"Yes, I do. And if you look a little farther, ought she to sacrifice the happiness of the man who loves her, in addition to her own?"

She blushed again, more deeply, and glanced away from him over the ragged garden steeped in the languorous peace of a summer sunset. "You see"--she hesitated--"I know nothing about--love." The word was spoken timidly, with modest reluctance.

"Sooner or later you are bound to learn its meaning," he said, controlling his impulse to declare that he would teach her. He recognised the risk of precipitancy; she must not be alarmed. As it was, she turned uneasily aside avoiding his gaze; said they ought to go back, it was getting late, Mrs. Coventry would be waiting for him; nervously polite little sentences.
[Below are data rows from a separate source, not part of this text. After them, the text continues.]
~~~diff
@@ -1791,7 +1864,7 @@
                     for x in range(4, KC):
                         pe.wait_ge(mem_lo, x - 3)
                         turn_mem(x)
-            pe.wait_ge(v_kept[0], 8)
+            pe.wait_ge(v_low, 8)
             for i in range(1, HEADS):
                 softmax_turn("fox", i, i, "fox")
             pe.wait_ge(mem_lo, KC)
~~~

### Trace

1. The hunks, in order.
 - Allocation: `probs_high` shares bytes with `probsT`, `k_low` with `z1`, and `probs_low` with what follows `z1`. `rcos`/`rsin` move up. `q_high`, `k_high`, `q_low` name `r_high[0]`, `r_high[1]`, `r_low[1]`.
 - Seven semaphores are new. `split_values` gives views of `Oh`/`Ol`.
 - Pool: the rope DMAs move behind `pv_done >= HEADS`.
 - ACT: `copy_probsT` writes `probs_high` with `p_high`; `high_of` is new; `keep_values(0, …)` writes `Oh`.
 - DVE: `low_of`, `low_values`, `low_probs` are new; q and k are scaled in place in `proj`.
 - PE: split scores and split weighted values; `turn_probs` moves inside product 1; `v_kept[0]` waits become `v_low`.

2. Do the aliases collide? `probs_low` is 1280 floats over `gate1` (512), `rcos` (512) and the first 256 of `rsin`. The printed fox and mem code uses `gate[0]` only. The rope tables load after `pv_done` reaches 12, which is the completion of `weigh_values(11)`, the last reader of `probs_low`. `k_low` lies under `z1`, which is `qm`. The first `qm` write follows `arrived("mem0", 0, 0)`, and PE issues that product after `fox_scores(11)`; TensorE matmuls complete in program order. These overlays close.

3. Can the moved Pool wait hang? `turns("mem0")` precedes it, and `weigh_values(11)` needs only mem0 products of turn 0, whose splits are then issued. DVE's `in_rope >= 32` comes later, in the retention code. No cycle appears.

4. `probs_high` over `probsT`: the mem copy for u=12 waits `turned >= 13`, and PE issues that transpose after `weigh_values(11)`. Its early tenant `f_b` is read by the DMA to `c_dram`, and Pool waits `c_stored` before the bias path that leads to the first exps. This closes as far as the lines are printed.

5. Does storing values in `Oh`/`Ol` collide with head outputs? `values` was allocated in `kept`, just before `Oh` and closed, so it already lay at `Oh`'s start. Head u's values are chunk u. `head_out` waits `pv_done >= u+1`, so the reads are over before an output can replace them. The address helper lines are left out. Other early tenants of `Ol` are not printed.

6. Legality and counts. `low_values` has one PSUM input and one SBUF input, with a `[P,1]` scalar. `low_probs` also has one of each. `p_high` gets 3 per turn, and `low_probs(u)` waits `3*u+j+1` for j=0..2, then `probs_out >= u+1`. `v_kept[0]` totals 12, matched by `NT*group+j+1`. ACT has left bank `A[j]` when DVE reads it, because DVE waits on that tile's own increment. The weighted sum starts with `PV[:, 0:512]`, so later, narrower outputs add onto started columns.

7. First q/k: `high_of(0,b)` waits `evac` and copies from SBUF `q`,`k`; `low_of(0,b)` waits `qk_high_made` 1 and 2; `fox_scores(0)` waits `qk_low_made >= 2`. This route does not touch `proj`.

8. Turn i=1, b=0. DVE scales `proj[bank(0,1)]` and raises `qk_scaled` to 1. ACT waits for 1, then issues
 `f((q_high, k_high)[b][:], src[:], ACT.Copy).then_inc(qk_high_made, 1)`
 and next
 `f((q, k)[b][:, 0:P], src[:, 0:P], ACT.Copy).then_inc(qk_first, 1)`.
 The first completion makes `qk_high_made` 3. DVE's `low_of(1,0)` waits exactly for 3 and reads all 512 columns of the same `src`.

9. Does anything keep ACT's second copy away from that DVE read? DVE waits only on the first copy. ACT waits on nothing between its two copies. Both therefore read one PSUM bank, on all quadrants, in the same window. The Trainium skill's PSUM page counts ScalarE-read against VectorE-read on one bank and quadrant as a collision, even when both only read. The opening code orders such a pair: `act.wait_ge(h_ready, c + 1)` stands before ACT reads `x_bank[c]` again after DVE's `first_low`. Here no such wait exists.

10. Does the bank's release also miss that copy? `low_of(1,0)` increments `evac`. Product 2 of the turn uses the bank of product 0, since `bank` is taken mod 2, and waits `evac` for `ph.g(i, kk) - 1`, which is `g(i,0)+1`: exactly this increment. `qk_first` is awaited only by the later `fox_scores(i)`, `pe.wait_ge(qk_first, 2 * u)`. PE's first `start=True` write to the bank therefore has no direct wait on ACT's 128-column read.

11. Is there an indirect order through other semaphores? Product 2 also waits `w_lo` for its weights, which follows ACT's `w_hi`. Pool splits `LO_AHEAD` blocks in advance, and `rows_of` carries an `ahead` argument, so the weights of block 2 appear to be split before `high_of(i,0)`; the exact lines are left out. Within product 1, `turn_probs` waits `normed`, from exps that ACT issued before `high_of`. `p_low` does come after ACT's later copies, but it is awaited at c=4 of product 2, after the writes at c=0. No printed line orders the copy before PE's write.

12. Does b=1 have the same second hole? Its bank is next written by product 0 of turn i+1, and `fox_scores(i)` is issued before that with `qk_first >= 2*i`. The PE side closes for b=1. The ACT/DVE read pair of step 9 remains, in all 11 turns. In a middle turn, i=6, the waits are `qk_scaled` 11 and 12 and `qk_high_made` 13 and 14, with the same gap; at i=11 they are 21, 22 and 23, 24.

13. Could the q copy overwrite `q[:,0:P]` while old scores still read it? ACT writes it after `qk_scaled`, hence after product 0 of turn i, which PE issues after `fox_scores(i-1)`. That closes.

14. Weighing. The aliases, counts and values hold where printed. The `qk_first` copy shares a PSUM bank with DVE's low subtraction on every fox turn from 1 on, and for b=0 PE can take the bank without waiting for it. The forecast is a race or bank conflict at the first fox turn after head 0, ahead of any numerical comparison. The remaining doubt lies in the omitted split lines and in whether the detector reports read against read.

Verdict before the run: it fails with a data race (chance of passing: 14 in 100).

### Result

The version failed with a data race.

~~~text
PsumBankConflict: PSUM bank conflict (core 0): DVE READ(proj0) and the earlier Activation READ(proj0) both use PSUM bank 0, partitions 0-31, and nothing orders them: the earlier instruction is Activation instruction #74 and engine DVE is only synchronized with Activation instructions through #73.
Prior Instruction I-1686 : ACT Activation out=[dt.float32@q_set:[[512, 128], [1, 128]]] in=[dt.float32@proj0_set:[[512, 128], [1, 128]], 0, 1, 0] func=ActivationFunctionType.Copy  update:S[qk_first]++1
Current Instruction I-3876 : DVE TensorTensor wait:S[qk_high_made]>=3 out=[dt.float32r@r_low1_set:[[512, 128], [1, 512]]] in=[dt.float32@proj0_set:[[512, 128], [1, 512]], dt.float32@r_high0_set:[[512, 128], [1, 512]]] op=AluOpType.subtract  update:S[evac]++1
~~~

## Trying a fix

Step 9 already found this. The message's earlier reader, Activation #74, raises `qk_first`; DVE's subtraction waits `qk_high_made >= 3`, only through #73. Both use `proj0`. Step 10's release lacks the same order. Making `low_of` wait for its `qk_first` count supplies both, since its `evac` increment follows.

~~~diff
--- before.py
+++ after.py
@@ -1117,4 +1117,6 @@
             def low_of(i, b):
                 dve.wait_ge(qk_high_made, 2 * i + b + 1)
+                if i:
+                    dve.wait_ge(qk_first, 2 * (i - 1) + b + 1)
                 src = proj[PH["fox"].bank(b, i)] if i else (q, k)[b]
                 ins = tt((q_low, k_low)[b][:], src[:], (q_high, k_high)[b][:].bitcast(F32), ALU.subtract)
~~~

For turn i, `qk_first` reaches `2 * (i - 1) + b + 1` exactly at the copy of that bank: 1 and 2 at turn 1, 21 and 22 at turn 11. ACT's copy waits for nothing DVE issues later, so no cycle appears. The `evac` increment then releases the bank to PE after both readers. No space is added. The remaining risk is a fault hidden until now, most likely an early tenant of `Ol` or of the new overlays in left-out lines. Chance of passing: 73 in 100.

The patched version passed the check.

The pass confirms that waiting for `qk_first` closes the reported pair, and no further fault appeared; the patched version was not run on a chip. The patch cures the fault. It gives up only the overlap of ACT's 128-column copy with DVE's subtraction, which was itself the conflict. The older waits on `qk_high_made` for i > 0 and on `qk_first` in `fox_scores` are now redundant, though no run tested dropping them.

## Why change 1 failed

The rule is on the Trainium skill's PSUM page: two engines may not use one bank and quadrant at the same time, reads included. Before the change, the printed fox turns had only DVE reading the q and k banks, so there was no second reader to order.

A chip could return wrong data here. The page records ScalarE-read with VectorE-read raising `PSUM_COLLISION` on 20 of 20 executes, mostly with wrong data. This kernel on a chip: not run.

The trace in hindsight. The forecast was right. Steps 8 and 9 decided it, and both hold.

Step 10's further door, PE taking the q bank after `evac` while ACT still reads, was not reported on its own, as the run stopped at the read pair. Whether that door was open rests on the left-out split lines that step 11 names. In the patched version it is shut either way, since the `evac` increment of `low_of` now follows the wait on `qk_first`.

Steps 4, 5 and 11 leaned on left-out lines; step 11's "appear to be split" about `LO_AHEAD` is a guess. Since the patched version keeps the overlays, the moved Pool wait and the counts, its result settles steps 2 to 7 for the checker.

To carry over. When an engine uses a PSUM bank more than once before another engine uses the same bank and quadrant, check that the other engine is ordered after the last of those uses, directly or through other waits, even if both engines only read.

In silence he followed her along the path that led to the door in the garden wall, noting the grace of her slender form, the glint of the curls that lay on her neck, the cream of the skin beneath the curls.
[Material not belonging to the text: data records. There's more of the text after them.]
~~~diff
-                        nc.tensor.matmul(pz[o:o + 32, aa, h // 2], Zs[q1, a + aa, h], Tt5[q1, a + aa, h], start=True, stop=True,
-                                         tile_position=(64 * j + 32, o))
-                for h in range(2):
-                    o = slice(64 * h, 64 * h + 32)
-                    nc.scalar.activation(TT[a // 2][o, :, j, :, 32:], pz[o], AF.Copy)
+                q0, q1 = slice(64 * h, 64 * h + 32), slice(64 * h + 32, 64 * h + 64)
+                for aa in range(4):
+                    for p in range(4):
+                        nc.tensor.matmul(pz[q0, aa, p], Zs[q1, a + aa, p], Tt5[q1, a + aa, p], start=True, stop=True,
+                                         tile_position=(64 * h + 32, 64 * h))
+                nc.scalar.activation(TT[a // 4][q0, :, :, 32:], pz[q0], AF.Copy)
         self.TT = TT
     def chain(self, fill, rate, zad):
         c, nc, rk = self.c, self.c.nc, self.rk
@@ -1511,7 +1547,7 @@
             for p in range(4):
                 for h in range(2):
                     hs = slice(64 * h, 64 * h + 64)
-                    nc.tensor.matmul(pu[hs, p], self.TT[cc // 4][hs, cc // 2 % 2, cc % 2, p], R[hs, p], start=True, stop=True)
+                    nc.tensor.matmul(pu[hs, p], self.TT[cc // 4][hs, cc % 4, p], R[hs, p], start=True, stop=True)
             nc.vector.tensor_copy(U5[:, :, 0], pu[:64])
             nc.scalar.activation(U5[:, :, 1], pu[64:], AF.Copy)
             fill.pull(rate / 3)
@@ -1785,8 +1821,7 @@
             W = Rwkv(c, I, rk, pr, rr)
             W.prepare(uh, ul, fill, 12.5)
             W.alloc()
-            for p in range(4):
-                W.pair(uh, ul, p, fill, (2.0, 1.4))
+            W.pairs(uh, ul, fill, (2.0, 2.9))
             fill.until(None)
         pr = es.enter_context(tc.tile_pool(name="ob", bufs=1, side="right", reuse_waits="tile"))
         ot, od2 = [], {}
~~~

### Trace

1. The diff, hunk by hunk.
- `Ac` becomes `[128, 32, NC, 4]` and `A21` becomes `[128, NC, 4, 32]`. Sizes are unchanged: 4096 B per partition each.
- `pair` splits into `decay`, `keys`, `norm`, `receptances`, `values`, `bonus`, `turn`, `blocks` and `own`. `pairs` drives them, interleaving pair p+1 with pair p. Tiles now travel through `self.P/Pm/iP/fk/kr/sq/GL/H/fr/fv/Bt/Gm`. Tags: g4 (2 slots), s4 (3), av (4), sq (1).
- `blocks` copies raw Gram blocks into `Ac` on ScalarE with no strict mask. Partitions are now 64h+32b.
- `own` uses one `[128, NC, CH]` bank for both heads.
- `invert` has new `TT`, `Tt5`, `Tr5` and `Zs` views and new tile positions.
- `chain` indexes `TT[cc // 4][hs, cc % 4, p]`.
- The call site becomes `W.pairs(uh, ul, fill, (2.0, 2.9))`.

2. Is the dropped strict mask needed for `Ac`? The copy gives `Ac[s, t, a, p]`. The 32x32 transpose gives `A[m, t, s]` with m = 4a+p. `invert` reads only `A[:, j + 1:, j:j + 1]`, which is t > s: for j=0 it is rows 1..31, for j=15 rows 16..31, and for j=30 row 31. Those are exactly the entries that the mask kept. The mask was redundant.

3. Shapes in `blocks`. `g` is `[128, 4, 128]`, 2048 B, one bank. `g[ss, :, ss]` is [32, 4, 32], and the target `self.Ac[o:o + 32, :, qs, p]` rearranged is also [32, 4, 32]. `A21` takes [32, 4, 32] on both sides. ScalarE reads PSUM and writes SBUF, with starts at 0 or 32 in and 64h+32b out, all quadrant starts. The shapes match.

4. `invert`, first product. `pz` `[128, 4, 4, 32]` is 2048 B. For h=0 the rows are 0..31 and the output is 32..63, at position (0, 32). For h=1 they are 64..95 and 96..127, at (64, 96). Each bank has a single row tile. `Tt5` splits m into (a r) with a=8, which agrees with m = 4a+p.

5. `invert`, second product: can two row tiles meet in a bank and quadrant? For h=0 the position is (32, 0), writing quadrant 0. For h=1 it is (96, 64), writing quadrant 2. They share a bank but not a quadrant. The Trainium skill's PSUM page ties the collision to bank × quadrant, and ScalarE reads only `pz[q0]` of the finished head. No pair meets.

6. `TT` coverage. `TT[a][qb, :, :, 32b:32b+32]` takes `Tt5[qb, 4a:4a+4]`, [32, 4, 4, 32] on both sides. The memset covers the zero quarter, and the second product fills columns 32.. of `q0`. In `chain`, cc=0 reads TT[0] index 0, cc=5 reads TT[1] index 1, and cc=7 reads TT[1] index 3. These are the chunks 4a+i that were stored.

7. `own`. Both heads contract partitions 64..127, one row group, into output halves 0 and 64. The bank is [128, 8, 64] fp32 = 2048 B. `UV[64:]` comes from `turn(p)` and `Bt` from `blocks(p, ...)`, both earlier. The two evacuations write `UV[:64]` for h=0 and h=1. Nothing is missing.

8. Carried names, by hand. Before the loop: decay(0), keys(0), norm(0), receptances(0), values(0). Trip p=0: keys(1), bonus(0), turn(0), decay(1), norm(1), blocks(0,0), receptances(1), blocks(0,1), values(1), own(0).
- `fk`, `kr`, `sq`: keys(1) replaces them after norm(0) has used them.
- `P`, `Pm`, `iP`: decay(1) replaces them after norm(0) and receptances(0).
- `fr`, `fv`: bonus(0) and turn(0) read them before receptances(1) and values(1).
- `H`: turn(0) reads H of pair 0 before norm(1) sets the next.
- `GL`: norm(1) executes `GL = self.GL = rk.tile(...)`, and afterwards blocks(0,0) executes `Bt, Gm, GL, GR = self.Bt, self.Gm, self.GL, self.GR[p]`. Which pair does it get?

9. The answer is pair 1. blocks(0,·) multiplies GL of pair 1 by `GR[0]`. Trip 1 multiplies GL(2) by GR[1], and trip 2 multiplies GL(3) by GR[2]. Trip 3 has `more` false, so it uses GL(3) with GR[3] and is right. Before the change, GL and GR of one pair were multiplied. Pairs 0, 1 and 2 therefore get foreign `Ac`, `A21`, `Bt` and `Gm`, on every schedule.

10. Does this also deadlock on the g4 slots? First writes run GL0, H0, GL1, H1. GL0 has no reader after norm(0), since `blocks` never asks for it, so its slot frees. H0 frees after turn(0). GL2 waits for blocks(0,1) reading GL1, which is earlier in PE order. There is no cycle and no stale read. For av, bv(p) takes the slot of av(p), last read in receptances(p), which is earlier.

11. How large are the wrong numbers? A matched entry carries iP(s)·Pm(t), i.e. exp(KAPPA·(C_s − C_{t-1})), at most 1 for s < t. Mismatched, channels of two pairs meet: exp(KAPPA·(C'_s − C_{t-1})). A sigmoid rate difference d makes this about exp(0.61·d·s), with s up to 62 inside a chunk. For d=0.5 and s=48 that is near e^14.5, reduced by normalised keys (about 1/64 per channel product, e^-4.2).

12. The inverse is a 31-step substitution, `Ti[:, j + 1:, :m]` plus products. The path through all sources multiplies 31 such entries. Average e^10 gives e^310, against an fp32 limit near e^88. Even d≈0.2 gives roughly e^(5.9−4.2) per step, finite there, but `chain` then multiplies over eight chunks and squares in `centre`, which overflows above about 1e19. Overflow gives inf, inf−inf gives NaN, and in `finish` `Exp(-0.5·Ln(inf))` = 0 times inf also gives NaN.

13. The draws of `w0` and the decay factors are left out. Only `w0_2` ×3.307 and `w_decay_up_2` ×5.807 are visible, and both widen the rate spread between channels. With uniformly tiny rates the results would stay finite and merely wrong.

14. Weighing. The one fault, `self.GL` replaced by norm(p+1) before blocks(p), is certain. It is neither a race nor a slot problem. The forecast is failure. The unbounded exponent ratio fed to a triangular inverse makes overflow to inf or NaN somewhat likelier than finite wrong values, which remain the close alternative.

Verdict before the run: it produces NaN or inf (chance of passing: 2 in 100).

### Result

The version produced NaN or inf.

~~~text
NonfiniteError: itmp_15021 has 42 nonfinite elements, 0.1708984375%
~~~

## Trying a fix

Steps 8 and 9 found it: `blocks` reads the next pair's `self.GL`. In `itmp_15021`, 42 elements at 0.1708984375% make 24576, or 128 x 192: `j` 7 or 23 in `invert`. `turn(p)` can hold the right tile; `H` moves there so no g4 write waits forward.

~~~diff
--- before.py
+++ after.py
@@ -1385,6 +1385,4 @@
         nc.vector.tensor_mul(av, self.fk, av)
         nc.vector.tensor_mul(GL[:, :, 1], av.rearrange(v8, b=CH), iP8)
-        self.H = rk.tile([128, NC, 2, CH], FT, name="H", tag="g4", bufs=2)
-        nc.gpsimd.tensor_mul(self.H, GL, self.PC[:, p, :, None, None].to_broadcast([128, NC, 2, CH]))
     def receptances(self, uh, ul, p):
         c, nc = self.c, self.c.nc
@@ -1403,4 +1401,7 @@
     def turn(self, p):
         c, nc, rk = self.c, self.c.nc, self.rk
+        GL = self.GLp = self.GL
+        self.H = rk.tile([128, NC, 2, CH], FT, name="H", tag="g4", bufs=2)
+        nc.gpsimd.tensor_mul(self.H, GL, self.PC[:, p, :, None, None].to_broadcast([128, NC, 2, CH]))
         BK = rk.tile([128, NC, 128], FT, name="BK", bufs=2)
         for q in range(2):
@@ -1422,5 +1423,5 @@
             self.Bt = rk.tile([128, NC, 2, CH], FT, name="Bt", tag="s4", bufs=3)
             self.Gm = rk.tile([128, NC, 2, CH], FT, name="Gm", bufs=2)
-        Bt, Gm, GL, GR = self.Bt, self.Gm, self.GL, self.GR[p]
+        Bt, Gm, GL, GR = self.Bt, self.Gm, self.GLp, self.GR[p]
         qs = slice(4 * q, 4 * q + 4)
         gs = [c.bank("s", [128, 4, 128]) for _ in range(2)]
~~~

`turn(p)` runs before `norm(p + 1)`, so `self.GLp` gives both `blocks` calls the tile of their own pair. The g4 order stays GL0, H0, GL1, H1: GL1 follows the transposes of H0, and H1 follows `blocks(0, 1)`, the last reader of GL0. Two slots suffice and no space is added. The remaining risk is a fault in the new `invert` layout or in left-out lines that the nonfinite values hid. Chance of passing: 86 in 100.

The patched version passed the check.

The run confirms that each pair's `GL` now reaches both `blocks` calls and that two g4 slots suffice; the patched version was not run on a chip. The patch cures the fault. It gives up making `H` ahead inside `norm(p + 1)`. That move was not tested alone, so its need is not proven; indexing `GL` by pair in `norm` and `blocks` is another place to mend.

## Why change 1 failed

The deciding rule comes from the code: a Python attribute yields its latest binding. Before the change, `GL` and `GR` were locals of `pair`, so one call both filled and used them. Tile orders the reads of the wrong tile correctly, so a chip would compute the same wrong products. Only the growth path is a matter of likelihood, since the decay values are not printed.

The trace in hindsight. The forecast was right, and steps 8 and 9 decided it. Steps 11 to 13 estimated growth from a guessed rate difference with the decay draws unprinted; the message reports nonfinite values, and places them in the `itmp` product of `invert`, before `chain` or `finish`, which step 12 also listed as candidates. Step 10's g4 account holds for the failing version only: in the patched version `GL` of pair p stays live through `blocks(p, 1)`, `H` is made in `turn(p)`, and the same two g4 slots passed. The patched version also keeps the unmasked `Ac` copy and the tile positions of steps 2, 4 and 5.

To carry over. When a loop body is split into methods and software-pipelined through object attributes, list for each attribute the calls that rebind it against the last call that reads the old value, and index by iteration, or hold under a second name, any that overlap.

When they arrived at the door he said abruptly:

"I watched you go through here that morning. You had no hat on, and you were singing a hymn."

He was trying to close the door that was warped and stiff, so he missed the puzzled astonishment in her eyes.
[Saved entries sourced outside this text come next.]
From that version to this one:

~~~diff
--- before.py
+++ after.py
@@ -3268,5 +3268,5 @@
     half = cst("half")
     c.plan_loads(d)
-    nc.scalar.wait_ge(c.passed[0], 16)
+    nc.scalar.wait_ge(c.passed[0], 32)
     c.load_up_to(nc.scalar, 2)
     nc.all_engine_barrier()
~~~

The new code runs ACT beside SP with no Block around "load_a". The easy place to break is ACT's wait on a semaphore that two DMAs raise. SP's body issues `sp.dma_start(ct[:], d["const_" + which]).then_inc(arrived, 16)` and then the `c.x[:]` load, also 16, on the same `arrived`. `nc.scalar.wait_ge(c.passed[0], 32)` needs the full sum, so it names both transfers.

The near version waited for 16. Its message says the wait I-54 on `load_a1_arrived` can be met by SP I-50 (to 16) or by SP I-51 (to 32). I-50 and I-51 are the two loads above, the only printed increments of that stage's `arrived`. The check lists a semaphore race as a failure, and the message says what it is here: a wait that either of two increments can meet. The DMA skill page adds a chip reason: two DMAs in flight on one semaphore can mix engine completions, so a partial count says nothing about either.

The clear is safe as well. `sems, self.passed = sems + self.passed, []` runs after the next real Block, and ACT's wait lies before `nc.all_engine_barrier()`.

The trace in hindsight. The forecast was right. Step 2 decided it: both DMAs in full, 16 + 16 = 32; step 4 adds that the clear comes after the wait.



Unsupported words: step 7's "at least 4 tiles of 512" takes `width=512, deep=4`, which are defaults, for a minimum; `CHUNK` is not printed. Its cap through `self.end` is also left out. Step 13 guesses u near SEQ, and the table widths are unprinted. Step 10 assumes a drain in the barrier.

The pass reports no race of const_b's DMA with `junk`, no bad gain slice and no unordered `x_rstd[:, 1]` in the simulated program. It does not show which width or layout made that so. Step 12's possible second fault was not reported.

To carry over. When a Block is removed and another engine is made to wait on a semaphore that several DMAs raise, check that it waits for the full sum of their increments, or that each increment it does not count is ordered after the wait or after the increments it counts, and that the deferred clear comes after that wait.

"But how could you have seen me? It was ever so long before you came to the house."

"It was why I came to the house." He banged the door impatiently and faced her. "It was why I came back," he added with emphasis. Colour flooded Rafella's face; he thought how adorably she blushed.

"Oh," she gasped; "but I thought it was because of a stone in your horse's shoe. Didn't you tell the truth?" she questioned severely.